In the era of information-sensing mobile devices, sensor networks, the Internet-of-Things and Big Data, research on advanced methods for extracting information from data has gained even more relevance. One important area of work is the analysis of time-varying phenomena, observed sequentially in time. This is critical in many applications, including weather sciences, the study of time-evolution of stocks and goods prices in econometrics, biomedical signal processing, or concentrations of pollutants in the environment. The goal is to infer the dynamics of events of interest that the data describe, as soon as they are acquired, so that practitioners can classify the events, predict the future and make informed decisions.

The talk is on novel methods for inference and prediction of latent time-series. More precisely, we assume that a sequence of observations are functions of a hidden process of interest. Our goal is to estimate the process from the observed data. We use flexible models that capture the dynamics of real phenomena and can deal with many practical burdens. We will present new solutions for estimation and prediction in the most challenging scenarios. Our methodology is based on Bayesian Theory and Monte Carlo algorithms.

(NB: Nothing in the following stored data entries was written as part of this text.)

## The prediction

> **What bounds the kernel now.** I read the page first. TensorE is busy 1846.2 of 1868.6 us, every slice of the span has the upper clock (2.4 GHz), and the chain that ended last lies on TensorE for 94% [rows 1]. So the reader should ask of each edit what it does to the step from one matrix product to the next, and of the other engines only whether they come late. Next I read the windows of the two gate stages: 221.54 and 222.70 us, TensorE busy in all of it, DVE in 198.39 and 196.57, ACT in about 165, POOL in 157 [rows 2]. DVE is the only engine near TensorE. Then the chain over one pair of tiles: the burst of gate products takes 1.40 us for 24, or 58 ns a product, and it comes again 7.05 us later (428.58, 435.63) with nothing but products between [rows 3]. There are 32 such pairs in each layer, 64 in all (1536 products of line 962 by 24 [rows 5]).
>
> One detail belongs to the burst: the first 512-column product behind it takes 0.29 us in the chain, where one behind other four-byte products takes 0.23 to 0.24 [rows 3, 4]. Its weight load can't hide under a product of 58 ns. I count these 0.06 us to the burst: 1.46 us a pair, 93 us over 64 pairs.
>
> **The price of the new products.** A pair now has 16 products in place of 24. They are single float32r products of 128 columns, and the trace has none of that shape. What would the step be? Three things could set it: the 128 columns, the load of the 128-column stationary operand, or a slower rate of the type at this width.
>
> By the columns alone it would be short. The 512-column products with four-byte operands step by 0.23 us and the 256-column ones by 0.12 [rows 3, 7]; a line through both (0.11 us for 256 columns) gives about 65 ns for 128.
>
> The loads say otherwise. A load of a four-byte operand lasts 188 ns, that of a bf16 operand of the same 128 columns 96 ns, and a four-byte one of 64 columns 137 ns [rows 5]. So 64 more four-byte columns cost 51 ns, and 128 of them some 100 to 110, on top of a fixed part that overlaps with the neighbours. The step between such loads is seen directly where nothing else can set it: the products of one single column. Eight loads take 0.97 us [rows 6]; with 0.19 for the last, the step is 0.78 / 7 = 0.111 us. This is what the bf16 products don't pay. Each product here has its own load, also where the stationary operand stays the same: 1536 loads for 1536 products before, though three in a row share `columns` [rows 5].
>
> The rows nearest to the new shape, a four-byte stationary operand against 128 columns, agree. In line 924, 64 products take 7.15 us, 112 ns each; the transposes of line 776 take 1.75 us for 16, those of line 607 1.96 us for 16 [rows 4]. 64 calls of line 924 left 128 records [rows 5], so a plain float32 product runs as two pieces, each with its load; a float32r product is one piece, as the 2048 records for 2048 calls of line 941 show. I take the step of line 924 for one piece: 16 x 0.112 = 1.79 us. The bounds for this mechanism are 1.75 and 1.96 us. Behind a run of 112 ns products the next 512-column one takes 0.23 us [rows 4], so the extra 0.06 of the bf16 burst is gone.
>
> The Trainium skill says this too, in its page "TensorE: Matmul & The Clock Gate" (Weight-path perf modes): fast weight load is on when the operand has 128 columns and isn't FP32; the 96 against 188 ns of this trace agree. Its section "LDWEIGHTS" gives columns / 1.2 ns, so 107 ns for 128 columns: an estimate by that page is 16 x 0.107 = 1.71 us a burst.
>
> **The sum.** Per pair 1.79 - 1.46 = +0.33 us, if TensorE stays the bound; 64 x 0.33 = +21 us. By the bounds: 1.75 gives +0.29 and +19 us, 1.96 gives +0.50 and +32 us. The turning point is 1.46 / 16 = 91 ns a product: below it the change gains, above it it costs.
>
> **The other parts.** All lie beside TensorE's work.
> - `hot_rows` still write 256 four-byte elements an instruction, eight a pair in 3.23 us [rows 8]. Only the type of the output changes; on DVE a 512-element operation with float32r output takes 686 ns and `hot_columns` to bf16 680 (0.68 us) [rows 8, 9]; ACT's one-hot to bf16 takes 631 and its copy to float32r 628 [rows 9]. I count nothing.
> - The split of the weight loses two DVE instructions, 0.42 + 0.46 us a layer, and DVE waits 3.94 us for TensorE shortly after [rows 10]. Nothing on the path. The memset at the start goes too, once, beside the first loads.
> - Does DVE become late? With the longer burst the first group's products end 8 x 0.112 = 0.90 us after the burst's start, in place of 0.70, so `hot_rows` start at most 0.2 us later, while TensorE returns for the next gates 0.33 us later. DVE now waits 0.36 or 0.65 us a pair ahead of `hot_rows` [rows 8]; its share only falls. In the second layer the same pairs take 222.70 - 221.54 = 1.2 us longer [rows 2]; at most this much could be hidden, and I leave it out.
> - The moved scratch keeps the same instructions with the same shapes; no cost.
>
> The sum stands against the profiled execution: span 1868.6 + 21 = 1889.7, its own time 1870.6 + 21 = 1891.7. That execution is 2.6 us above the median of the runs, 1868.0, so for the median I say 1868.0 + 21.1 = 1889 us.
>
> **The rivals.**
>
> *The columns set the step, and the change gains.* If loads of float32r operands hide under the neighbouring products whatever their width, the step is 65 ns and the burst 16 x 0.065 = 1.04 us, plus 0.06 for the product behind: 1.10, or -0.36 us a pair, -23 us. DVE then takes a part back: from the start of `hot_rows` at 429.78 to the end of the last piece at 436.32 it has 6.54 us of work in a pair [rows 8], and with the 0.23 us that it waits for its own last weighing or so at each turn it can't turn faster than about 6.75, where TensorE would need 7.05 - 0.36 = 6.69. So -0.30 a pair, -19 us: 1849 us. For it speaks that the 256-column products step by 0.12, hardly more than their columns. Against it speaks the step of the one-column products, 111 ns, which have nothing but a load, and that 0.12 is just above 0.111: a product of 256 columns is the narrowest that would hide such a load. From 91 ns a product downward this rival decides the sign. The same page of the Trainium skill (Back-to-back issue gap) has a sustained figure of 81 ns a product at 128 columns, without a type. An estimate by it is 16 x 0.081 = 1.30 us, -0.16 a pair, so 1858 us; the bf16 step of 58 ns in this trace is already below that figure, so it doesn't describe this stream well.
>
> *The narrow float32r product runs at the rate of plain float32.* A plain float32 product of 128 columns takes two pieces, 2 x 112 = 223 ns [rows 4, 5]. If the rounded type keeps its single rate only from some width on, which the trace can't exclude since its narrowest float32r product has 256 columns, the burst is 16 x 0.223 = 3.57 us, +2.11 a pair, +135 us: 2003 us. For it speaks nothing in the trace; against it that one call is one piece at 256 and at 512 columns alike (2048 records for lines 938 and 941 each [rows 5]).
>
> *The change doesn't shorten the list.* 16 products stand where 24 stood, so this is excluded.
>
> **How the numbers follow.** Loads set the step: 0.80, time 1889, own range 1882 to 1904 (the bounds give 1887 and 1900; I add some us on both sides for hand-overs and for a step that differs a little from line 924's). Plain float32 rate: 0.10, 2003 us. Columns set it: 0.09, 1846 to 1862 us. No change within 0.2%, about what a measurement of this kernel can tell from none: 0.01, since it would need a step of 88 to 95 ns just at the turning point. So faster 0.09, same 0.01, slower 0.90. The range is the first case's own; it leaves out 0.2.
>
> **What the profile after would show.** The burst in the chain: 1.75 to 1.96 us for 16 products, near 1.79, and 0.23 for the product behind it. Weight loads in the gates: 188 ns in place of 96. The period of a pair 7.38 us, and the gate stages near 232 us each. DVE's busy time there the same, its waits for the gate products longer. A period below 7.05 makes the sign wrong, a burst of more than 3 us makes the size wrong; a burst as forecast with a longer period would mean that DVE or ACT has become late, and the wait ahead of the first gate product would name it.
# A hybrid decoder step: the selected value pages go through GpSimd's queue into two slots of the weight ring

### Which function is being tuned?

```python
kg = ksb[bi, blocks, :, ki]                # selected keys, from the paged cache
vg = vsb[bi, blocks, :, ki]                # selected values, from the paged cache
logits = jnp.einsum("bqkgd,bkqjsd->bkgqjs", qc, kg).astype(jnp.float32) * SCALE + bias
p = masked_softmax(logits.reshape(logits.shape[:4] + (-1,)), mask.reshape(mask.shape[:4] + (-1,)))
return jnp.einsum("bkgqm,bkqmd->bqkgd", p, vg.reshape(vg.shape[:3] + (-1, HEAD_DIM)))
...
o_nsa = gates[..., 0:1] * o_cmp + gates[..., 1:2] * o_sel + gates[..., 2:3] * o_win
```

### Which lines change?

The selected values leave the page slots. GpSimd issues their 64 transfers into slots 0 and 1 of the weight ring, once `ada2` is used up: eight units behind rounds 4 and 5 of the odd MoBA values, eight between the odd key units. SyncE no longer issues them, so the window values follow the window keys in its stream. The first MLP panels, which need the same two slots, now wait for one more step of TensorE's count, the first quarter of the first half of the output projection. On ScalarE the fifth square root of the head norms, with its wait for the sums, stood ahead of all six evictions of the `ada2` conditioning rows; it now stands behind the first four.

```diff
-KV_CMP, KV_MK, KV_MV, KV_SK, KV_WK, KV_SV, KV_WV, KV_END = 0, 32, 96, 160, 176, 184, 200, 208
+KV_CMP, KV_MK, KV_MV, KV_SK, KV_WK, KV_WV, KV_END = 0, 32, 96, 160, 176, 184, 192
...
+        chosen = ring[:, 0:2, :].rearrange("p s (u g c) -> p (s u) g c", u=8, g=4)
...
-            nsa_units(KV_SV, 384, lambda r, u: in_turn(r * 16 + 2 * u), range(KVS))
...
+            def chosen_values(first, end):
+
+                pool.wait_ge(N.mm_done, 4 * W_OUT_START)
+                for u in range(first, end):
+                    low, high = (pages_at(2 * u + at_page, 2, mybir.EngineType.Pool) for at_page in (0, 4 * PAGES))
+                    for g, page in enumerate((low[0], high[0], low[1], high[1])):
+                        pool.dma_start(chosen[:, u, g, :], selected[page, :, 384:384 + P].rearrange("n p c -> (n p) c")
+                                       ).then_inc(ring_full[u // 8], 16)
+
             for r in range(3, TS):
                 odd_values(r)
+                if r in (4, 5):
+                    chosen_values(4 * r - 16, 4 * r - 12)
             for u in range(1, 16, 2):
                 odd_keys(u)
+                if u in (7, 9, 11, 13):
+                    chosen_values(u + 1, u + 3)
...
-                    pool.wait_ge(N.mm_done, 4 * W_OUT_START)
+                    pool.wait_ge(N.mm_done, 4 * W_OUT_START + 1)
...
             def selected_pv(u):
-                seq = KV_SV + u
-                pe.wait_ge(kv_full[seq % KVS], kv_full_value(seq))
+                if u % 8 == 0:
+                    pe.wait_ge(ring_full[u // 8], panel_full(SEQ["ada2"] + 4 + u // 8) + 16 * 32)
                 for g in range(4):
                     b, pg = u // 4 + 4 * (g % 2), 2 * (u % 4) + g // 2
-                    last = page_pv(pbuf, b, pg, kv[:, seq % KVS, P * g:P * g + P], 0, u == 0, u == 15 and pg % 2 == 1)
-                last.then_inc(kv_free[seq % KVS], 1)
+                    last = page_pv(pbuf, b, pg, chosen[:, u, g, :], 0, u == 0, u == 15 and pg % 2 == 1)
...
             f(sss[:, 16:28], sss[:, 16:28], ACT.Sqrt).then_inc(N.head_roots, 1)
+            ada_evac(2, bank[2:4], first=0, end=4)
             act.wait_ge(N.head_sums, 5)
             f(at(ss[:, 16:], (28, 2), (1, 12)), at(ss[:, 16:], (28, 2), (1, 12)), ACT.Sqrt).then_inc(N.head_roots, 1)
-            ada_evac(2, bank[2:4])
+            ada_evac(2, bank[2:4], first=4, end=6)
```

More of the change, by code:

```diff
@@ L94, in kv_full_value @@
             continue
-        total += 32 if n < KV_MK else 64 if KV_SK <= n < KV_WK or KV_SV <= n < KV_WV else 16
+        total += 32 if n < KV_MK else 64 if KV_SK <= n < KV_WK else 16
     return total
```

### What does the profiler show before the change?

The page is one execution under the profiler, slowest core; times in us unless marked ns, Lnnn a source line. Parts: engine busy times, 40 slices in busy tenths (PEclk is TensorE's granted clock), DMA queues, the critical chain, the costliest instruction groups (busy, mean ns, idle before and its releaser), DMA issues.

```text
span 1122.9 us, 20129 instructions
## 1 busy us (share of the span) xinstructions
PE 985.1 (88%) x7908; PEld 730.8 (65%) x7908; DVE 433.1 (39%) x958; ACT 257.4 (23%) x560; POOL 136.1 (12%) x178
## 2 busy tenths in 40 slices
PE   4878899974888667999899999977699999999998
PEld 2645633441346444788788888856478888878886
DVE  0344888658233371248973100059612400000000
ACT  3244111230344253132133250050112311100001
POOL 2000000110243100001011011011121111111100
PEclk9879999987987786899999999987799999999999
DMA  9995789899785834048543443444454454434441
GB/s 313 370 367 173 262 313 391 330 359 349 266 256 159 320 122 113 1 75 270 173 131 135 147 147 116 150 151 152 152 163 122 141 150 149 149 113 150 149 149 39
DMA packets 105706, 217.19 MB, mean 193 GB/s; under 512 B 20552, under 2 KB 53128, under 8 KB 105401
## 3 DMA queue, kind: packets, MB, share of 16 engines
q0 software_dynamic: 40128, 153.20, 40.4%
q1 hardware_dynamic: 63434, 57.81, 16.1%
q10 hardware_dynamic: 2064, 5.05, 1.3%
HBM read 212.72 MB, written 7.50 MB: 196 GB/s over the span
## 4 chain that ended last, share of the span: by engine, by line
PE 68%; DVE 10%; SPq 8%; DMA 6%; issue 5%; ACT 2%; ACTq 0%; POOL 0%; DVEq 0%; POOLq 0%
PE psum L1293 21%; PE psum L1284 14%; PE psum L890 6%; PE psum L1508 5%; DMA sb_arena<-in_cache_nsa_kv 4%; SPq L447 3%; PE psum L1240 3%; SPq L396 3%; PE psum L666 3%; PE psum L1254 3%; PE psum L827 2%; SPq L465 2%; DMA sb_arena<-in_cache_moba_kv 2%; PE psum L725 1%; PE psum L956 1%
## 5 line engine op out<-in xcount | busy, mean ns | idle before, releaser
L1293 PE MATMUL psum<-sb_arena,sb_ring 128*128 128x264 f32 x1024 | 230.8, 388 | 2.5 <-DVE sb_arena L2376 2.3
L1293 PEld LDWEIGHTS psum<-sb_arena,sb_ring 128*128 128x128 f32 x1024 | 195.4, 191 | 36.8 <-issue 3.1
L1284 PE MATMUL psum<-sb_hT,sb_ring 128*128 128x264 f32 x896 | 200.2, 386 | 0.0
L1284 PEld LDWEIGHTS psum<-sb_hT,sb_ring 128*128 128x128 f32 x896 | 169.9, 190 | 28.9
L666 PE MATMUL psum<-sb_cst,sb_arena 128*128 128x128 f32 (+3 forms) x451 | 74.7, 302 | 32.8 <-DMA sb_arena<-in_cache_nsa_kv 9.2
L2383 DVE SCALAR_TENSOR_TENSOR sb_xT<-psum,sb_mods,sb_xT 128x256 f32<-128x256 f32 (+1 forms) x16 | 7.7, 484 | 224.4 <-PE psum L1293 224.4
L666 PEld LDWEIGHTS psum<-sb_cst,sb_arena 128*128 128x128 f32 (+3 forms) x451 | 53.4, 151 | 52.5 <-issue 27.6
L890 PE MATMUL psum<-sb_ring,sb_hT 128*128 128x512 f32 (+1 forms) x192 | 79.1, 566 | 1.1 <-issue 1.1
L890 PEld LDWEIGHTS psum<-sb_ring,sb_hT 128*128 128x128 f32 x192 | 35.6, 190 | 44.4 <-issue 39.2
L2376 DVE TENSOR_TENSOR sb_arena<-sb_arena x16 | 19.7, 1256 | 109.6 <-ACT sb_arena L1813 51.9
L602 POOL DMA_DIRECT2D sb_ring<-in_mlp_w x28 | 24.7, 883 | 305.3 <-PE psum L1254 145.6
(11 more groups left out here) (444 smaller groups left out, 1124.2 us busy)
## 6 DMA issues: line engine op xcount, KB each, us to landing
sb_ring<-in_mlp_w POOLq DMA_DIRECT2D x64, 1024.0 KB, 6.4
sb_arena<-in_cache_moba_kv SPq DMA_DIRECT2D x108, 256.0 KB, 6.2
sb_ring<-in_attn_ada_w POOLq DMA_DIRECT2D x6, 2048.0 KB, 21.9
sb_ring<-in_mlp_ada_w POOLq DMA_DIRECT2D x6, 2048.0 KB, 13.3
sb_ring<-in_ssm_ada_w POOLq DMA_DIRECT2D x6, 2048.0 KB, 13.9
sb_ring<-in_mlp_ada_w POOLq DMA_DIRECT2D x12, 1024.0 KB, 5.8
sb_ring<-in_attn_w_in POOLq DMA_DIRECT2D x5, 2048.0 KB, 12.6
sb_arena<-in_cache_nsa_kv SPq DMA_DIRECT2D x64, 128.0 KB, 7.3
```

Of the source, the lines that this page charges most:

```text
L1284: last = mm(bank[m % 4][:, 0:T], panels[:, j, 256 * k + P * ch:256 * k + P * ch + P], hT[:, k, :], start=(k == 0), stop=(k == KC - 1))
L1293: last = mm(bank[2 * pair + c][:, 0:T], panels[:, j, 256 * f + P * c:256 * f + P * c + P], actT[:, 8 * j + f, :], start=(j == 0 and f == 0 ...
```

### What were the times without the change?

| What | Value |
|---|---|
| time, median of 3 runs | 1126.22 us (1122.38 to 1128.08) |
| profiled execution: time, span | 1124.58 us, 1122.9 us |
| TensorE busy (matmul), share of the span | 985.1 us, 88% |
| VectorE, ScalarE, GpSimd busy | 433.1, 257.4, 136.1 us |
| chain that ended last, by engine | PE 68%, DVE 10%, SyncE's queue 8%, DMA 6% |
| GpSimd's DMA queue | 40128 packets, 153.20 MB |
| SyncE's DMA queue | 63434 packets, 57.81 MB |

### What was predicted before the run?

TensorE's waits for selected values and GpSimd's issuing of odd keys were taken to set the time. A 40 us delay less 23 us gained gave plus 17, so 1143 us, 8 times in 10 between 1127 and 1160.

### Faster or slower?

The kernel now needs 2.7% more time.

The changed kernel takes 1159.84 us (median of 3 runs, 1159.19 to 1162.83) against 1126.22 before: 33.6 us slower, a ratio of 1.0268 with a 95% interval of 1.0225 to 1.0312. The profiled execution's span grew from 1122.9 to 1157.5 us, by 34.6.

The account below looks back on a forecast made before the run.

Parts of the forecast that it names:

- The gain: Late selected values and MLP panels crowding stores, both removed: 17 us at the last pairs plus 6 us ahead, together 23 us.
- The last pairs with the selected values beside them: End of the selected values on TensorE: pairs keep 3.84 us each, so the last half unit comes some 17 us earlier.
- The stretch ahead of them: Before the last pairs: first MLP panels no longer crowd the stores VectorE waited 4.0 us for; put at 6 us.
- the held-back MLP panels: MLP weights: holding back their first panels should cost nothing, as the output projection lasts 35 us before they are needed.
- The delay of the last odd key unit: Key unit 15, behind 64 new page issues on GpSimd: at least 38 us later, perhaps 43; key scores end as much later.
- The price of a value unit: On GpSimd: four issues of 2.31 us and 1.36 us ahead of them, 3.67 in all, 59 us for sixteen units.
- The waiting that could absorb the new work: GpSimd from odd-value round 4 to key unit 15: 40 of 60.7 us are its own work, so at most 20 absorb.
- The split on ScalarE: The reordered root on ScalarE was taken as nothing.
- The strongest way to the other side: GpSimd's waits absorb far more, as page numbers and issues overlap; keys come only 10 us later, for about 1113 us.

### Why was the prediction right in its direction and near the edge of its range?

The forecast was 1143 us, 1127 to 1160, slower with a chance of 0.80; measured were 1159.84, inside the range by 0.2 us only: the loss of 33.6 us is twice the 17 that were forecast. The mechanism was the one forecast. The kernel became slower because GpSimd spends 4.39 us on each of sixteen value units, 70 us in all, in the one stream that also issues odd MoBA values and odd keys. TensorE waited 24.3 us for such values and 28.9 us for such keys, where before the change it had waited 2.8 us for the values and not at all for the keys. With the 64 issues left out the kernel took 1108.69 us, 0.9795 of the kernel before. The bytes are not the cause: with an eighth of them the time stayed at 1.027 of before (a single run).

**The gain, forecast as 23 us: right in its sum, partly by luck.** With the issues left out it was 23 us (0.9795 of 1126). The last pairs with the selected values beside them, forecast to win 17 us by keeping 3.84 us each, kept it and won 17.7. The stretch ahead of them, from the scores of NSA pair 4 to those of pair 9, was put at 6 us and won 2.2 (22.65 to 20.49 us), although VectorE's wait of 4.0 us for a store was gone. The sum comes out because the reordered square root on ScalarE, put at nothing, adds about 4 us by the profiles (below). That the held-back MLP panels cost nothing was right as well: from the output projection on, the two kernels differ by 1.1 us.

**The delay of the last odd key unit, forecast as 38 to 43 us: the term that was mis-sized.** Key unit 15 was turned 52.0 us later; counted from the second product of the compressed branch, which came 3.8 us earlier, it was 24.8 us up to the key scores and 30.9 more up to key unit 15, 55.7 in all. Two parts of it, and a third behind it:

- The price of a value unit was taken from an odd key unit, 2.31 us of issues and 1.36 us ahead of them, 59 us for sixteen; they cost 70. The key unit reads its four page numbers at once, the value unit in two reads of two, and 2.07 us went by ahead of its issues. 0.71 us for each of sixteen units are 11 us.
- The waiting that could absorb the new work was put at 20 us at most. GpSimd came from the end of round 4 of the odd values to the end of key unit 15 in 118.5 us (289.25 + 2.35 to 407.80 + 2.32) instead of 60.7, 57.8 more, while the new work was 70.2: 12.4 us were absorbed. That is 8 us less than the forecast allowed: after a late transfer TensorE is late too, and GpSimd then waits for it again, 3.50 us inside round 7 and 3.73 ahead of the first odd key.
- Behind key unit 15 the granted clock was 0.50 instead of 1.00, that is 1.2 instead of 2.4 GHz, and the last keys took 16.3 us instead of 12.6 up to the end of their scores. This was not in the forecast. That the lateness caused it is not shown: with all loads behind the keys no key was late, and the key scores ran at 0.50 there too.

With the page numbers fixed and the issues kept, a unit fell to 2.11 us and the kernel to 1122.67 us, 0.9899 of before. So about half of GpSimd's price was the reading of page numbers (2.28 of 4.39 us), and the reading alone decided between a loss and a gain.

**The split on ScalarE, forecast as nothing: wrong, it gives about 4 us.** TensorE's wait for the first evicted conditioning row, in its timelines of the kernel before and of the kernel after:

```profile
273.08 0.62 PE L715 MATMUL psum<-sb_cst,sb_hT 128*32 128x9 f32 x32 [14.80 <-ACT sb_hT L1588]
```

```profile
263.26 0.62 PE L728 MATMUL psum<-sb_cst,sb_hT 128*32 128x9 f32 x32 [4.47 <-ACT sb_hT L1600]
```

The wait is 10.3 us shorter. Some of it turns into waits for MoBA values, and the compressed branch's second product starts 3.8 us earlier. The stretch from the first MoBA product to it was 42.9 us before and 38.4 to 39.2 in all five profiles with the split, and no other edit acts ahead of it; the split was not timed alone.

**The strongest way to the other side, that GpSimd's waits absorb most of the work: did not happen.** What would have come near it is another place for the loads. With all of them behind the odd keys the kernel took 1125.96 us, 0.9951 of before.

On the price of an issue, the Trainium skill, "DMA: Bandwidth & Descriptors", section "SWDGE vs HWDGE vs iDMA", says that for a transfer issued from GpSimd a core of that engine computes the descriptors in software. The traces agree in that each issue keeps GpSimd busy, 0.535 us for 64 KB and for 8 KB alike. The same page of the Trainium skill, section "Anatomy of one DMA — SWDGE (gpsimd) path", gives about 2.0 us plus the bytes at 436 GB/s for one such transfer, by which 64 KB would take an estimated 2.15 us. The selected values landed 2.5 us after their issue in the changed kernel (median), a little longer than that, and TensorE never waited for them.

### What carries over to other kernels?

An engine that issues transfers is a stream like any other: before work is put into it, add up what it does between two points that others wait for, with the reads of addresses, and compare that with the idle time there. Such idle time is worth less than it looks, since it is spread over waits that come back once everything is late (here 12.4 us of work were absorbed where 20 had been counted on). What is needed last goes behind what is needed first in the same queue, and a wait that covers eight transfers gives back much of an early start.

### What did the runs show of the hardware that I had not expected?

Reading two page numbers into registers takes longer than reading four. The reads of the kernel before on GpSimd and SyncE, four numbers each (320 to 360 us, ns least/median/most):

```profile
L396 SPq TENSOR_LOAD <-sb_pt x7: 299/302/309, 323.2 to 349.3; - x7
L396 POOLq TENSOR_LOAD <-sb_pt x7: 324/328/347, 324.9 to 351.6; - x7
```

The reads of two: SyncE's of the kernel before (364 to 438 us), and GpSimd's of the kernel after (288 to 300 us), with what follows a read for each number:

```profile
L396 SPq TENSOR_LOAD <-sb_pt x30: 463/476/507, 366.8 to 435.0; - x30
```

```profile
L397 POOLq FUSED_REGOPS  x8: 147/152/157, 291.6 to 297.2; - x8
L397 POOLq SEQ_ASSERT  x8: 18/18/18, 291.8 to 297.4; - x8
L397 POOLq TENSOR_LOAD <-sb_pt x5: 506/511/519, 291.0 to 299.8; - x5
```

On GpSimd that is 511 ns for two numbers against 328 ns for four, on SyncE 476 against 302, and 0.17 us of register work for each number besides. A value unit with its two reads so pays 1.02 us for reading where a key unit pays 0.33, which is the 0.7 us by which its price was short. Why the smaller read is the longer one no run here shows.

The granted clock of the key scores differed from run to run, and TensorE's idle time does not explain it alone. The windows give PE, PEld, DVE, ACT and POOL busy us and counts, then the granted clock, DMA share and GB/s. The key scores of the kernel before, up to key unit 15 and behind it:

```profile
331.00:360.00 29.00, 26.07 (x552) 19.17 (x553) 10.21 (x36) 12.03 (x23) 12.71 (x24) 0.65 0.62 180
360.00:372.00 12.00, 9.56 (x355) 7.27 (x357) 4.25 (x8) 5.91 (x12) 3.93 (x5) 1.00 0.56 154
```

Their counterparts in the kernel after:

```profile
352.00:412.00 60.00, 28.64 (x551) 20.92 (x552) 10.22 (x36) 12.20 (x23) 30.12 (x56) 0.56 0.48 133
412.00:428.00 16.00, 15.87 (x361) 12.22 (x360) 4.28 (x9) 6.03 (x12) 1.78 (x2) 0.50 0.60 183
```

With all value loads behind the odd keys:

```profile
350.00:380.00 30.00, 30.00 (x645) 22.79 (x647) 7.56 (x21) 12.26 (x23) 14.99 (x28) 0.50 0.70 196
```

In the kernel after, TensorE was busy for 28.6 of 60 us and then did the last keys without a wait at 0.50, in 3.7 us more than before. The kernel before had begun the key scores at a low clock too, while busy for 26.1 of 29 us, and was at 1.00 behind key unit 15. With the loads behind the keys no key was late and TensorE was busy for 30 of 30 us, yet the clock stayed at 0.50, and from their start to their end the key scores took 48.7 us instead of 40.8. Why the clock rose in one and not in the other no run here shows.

Iñigo Urteaga graduated from the ETSI Bilbao UPV/EHU (Spain) with a MS degree in Telecommunications Engineering in 2008. He was a Research Assistant in the Computer Science Department of the Colorado School of Mines, USA, (2007–2008), and then Research Associate with Tecnalia Research and Innovation, Spain (2009-2011). He is currently a PhD candidate in the Department of Electrical and Computer Engineering at Stony Brook University and is supervised by Professor Petar M. Djurić. He has specialized in statistical signal processing and machine learning, and is interested in the science of data inference, modeling and prediction.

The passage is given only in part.